Eppure, come osservò il filosofo Ludwig Buchner (Forza e materia), è più angosciante il pensiero del nulla o non è più angosciante il pensiero che dopo morti, divenendo immortali, non possiamo più morire? Ecco perché Platone aveva concepito, riprendendo il pensiero da Pitagora, la teoria della reincarnazione. Ma a che serve la reincarnazione se, una volta rinati, non si ha ricordo delle vite precedenti? E’ come se si nascesse per la prima volta, conservando tutta l’angoscia derivante da mancanza di certezze.  Potrebbe esistere un aldilà senza Dio, in cui le anime, come nell’aldilà platonico subiscono un giudizio che si danno da sé prendendo coscienza della loro vita da incarnati perché il Demiurgo di Platone non è un giudice ma un Dio ordinatore del mondo, che poi abbandona a se stesso.

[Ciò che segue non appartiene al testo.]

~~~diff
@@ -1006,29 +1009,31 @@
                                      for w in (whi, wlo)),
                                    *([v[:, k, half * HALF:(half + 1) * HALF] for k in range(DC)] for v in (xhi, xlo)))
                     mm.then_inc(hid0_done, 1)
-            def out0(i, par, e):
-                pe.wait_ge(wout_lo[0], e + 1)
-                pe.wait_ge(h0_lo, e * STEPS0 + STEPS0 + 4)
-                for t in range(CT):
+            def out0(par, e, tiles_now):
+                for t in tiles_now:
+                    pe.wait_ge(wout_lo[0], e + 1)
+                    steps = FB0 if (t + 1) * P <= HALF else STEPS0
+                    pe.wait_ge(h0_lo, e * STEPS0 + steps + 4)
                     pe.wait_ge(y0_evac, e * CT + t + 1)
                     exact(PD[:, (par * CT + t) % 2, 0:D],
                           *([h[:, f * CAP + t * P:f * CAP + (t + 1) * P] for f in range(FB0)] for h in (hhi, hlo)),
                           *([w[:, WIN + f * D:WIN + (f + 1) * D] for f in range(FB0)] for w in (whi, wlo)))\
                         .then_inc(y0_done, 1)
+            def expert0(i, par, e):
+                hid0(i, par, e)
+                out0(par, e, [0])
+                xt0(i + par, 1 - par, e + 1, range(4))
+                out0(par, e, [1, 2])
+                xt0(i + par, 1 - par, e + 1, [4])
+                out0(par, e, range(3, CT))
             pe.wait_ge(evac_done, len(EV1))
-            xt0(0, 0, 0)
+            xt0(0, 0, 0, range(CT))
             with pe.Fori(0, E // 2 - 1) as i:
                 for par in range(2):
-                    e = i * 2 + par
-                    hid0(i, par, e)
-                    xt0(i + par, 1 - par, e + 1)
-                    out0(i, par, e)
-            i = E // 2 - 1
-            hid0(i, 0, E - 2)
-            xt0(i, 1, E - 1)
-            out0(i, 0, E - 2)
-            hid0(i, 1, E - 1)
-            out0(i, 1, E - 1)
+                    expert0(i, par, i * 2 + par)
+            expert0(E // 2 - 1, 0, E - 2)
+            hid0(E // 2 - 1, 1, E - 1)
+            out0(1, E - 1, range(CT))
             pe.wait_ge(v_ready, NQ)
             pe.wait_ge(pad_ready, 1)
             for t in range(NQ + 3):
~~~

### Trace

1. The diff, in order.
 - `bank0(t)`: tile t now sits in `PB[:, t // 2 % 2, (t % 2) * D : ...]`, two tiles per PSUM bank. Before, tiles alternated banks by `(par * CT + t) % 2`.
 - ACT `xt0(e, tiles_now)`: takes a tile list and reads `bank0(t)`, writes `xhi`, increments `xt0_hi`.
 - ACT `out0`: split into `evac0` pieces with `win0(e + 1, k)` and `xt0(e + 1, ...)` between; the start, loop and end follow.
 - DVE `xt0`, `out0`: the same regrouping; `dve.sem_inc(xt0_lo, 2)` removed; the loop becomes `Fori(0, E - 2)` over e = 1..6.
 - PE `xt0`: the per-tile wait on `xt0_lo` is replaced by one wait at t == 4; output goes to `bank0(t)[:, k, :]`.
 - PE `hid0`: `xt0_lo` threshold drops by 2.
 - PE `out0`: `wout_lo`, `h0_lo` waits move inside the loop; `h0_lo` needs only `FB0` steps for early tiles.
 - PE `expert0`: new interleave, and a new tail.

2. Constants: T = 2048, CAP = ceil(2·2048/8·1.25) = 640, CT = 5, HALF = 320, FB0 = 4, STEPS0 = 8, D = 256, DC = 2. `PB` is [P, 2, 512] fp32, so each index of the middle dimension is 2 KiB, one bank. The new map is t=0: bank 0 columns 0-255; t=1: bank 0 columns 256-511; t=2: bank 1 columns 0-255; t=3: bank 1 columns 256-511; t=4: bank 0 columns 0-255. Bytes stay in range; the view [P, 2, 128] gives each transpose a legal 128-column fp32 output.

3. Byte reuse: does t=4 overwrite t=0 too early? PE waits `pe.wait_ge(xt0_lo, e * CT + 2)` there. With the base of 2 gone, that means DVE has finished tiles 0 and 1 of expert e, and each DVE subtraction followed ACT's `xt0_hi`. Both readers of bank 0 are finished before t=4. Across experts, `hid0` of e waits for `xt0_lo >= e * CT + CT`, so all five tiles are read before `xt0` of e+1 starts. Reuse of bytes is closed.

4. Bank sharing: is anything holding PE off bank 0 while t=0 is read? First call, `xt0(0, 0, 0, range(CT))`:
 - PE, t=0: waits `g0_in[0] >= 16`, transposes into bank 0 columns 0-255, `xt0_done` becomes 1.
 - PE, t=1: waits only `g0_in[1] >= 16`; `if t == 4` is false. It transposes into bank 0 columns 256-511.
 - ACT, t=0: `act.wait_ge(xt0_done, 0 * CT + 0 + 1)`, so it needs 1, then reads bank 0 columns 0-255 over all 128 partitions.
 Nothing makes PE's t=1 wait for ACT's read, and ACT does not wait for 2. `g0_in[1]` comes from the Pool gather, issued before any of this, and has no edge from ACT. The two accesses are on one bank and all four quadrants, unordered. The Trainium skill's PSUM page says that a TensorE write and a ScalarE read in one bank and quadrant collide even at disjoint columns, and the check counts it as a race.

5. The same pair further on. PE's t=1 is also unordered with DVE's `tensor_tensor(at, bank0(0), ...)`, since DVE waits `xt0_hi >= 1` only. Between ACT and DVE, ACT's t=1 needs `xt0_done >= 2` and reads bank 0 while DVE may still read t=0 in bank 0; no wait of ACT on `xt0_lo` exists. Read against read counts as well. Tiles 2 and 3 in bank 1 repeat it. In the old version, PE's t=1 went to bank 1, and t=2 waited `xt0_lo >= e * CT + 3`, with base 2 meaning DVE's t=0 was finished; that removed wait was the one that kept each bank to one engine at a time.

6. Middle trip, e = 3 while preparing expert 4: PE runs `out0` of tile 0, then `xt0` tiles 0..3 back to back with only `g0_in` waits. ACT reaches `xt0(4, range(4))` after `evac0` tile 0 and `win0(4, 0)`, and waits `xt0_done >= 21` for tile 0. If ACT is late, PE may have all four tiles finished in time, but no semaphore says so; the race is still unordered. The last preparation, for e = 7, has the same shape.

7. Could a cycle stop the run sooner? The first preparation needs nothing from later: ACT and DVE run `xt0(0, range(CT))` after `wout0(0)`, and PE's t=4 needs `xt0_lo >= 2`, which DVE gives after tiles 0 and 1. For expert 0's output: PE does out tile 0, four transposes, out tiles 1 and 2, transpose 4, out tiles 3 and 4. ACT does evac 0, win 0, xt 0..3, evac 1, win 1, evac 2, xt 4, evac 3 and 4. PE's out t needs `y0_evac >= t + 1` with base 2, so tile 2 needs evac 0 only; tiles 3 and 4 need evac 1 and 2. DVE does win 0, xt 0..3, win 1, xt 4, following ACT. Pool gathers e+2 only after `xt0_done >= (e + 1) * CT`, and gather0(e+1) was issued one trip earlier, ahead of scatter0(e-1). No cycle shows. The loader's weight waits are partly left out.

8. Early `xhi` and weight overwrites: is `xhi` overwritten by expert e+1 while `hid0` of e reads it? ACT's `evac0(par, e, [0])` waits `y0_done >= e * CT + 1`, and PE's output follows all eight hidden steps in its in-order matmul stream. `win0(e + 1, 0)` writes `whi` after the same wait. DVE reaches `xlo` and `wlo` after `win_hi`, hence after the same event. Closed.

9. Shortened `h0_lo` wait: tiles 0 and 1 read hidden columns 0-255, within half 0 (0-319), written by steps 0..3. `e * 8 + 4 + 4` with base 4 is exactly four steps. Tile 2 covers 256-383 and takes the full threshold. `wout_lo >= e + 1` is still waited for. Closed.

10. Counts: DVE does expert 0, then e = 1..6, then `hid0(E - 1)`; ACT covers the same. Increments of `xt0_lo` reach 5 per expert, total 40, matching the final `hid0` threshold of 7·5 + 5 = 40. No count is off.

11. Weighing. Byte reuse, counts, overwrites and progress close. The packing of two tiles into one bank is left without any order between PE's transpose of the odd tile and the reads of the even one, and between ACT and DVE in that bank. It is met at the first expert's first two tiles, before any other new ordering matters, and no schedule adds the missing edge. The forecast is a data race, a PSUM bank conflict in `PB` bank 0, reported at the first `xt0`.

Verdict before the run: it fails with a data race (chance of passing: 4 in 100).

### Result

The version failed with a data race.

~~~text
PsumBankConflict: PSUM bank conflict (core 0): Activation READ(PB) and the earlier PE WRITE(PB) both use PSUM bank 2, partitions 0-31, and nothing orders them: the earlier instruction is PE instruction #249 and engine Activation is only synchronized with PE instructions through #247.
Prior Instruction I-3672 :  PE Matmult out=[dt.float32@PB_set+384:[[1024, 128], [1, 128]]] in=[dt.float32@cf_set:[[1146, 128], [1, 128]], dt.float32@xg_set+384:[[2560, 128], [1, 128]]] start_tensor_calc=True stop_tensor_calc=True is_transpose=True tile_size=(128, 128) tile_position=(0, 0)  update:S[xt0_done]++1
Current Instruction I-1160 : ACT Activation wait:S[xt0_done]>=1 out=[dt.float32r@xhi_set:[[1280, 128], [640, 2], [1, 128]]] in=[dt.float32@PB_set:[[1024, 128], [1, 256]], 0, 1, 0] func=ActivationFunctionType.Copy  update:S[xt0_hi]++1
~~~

Concludo dicendo che non mi appaiono in contrasto con una concezione scientifica del mondo fenomeni verificati da seri psichiatri che, usando il metodo dell’ipnosi regressiva, hanno accertato che i soggetti a tale ipnosi sono capaci di parlare correttamente lingue mai imparate e di raccontare avvenimeti precisi mai vissuti nella vita in corso e risultati veri. Sono fenomeni che non sono in contrasto con la scienza se tale stati di ipnosi hanno una verifica fisica, pur scientificamente non spiegabile. Dunque, rispondendo più precisamente alla domanda, non è necessario ricorrere all’intermediazione delle religioni, soprattutto se ci si riferisce ad un Dio antropomorfico quale quello delle religioni cosiddette rivelate. Anzi, non è nemmeno necessario credere che esista un Dio per credere che esista un aldilà. Ma, data l’evoluzione biologica da una comune origine di tutte le forme di vita, perché dovrebbe esistere solo l’immortalità della vita umana? Una risposta che escluda l’immortalità di tutte le forme di vita sarebbe illogica. Come si vede, si possono raccogliere solo cocci dalle religioni cosiddette rivelate, mentre rimangono pur sempre inspiegabili molti fenomeni fisicamente accertabili ma scientificamente inspiegabili, anche se rappresentano l’unica porta socchiusa verso un aldilà.